A custom Luminex Procarta Immunoassay kit (Affymetrix, CA, USA) was used to detect cytokine concentration in the EDC conditioned media. The polystyrene conjugated beads were incubated in a 96-well plate with the conditioned media samples and the analyte standards. After a wash, the beads were incubated with a biotinylated detection antibody. After another wash the beads were incubated with Streptavidin-SE. The plate was read immediately on a Bio-Plex 200 system (Bio-Rad Technologies, CA, USA). The conditioned media samples were tested for ten analytes. Single measures of cytokine content were determined using commercial enzyme-linked immunosorbent assays (HS600B, R&D Systems). All immunosorbent measures were normalized to the protein content and media volume.

Exosomes were isolated from a separate aliquot of EDC conditioned media after 48 hours of culture in 1 % serum hypoxic conditions using ExoQuick-TC polymer-based exosome precipitation (System Biosciences). Exosome pellets were then re-suspended and exosome content was quantified using Nanoparticle Tracking Analysis (Nanosight V2.3).

In vitro angiogenesis, cell migration and resistance to hypoxia

The ability of EDC conditioned media to stimulate angiogenesis was assessed using a growth factor depleted matrigel assay (ECM625, Millipore) according to the manufacturer’s instructions.
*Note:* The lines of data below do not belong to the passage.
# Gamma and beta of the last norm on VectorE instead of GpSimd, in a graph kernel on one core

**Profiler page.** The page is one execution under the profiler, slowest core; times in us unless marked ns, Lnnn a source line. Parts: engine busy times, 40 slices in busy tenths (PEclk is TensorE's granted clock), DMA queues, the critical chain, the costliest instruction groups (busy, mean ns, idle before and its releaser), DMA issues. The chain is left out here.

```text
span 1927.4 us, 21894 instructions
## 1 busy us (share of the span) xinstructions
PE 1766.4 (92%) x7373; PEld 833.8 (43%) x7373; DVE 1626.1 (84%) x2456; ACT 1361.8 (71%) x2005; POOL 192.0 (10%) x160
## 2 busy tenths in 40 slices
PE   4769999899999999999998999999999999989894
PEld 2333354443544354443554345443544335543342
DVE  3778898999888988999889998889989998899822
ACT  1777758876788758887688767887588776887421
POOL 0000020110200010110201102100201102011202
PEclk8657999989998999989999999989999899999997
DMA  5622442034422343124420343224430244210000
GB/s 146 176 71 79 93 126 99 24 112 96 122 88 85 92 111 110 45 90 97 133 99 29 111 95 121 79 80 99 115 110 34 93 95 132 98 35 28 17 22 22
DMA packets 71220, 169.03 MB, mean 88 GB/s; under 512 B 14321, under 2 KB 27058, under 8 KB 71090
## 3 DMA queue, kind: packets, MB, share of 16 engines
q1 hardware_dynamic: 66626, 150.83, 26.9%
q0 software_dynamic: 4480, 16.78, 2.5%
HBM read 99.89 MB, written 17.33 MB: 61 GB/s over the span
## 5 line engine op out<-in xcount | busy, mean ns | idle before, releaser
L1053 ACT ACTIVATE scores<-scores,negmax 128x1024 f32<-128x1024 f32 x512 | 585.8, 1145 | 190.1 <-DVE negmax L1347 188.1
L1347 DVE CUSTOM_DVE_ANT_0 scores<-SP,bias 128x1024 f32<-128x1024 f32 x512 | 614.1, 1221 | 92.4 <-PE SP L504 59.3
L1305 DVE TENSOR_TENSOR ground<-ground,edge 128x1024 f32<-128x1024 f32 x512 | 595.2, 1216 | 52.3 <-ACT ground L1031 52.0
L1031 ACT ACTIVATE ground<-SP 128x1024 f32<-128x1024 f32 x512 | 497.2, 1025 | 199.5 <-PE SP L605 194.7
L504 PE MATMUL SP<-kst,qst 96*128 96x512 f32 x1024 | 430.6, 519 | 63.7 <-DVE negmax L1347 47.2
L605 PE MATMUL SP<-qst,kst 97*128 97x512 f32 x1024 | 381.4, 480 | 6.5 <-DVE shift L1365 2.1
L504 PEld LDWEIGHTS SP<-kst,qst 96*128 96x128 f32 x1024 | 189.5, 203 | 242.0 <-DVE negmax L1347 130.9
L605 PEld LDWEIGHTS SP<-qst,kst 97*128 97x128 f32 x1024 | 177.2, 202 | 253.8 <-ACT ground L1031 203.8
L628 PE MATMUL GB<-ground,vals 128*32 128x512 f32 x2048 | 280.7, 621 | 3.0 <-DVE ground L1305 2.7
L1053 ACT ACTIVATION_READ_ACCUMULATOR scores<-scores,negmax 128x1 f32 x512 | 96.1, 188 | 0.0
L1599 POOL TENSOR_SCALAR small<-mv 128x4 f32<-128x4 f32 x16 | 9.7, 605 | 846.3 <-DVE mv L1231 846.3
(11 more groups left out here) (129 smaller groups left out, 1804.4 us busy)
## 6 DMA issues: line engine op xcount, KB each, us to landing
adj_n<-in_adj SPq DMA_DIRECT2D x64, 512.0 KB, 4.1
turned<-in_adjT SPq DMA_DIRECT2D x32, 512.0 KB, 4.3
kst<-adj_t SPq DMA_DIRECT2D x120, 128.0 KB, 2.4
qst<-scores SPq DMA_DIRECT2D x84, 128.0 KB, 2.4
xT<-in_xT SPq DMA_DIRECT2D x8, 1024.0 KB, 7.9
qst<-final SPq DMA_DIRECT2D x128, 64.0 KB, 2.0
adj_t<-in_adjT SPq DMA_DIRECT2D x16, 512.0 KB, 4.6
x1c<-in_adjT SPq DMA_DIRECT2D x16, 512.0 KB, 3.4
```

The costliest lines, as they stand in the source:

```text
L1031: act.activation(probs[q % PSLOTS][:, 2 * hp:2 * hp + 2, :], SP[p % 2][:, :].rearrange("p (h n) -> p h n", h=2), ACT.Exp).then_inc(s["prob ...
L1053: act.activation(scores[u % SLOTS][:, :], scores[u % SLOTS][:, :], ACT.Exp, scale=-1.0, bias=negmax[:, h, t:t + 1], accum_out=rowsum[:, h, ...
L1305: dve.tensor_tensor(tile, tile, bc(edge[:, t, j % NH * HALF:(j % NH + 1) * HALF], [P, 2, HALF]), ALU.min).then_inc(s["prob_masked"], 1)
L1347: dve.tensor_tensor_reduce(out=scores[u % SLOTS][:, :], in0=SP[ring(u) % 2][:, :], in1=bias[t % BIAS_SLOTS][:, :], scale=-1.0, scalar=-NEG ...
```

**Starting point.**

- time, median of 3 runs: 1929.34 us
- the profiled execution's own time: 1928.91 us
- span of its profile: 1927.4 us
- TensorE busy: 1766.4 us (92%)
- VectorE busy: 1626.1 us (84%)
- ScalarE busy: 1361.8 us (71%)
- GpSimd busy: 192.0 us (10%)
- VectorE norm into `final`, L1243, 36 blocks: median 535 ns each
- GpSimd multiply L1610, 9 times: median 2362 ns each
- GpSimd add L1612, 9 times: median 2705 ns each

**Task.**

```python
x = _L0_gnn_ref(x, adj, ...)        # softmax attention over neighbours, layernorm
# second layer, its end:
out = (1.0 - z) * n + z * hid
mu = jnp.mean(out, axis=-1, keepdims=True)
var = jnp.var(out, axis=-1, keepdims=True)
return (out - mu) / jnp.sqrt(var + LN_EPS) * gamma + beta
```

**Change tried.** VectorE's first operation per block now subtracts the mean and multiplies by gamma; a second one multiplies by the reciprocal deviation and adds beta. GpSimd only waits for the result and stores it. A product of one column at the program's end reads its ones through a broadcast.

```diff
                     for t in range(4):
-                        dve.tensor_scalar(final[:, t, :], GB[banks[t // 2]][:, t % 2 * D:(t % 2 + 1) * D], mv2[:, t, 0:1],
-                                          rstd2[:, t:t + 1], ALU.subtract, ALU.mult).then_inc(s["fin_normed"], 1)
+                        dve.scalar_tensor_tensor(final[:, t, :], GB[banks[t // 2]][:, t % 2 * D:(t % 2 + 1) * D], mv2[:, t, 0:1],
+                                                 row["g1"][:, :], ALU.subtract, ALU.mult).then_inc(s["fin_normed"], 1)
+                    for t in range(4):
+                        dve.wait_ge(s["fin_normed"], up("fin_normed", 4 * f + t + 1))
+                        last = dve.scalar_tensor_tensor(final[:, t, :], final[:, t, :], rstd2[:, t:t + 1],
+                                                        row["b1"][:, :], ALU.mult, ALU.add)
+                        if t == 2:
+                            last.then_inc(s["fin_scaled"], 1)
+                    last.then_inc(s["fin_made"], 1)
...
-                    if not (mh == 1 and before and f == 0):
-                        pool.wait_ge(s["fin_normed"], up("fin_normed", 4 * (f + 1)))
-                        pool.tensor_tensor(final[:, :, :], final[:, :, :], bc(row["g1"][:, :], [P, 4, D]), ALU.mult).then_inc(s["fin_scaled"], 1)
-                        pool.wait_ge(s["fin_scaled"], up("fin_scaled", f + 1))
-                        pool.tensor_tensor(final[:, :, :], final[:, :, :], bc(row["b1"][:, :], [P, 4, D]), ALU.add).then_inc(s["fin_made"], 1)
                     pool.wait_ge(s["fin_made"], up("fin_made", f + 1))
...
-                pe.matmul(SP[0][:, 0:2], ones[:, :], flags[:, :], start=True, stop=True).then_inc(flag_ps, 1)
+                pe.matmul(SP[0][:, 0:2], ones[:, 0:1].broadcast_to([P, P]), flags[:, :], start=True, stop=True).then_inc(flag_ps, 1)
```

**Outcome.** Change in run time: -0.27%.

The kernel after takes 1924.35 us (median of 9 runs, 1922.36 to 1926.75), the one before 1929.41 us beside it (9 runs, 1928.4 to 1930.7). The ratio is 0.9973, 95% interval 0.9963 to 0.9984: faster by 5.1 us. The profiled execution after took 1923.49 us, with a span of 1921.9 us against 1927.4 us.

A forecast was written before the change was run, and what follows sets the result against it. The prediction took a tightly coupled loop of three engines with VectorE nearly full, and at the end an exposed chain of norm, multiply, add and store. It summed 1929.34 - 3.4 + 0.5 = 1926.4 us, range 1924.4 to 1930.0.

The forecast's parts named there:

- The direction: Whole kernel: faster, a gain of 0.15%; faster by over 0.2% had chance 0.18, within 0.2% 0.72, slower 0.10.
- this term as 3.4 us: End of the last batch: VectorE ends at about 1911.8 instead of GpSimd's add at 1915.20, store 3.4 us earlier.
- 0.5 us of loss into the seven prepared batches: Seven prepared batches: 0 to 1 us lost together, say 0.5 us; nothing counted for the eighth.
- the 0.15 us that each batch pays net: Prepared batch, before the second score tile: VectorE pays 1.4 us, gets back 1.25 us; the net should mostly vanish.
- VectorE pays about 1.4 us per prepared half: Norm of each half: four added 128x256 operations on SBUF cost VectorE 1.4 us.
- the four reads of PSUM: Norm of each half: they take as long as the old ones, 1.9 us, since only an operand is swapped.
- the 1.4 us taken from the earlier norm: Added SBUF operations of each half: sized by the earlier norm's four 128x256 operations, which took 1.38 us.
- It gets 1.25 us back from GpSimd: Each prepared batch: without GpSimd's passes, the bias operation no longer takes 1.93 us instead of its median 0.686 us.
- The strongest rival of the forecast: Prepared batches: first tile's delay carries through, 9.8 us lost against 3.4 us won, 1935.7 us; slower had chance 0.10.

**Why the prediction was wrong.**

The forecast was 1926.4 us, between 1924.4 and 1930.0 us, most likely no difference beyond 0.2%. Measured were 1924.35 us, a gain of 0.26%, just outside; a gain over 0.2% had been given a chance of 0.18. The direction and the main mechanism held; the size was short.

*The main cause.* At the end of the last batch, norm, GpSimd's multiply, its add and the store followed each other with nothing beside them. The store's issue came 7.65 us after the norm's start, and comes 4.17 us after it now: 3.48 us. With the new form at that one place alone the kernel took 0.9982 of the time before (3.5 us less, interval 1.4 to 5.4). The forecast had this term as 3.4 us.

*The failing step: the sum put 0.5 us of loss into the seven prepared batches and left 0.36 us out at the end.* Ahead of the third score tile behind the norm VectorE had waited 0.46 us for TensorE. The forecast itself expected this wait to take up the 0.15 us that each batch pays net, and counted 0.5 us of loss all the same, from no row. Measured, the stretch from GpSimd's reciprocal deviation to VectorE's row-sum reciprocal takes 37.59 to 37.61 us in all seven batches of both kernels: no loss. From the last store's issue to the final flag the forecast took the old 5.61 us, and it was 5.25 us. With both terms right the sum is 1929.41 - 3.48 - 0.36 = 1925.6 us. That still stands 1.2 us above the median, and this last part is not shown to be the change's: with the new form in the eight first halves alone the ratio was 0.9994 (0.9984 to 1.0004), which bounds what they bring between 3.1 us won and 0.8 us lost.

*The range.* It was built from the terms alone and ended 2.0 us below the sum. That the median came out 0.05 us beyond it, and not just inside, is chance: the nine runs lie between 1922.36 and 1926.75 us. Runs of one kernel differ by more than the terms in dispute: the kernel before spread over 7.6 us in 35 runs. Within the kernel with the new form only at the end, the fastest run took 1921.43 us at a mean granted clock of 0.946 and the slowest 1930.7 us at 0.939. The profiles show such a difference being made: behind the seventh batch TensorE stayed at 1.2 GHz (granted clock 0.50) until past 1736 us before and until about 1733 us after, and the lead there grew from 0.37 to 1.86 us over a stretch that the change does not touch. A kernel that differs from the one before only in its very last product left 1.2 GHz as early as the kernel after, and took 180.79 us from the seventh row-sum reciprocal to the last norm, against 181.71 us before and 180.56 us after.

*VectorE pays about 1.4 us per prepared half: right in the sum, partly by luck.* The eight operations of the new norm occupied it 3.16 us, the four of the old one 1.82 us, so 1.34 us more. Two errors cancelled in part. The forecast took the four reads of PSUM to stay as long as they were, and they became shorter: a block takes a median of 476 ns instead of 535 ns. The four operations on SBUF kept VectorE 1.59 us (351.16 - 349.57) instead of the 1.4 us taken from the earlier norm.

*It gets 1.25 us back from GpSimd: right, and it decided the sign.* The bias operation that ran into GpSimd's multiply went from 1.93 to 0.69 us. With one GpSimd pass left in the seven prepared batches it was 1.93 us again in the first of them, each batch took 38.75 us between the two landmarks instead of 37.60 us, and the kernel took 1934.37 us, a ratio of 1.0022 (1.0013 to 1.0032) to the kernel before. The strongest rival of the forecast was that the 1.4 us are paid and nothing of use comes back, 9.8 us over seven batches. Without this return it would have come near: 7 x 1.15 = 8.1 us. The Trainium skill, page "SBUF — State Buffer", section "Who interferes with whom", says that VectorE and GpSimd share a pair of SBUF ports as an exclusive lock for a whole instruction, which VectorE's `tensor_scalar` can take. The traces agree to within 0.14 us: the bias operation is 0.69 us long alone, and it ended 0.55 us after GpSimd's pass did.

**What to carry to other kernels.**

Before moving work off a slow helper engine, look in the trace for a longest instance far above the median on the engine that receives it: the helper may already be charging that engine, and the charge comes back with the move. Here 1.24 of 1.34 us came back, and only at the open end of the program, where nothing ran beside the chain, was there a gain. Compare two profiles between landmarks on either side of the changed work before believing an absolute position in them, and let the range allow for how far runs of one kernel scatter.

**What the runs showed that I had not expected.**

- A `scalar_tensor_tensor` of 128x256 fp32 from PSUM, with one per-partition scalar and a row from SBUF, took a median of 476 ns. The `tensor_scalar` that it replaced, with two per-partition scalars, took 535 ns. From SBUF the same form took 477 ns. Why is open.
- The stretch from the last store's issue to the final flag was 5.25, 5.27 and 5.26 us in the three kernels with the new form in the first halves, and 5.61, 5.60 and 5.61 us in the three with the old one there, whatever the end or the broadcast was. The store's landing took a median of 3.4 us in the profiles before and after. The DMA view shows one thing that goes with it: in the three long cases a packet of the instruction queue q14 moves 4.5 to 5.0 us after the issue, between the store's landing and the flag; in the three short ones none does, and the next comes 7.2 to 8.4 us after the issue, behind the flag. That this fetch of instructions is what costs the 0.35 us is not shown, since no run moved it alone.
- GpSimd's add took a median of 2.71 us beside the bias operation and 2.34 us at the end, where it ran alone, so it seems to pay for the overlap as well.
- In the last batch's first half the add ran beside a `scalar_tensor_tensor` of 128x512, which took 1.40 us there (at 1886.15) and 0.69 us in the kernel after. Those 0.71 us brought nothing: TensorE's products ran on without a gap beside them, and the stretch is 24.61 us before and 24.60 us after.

Six random fields were analyzed and cumulative tubular growth was determined (Image J, NeuronJ plug-in; National Institutes of Health). The ability of EDC conditioned media to attract CACs was assessed using trans-well plates (24 wells, 3.0 μm pores; Corning). Serum-free DMEM containing 100 ng VEGF was used as an unbiased positive control to normalize individual variations in CAC migration, and serum-free DMEM was used as a negative control. After 24 hours of normoxic incubation, the inserts and the remaining upper compartment CACs were removed. Random field analysis was used to quantify the number of CACs (Image J, ICTN plug-in; Center for Bio-Image) that had successfully migrated through the polycarbonate membrane after fixation (4 % paraformaldehyde) and staining with 4′,6-diamidino-2-phenylindole (Sigma-Aldrich).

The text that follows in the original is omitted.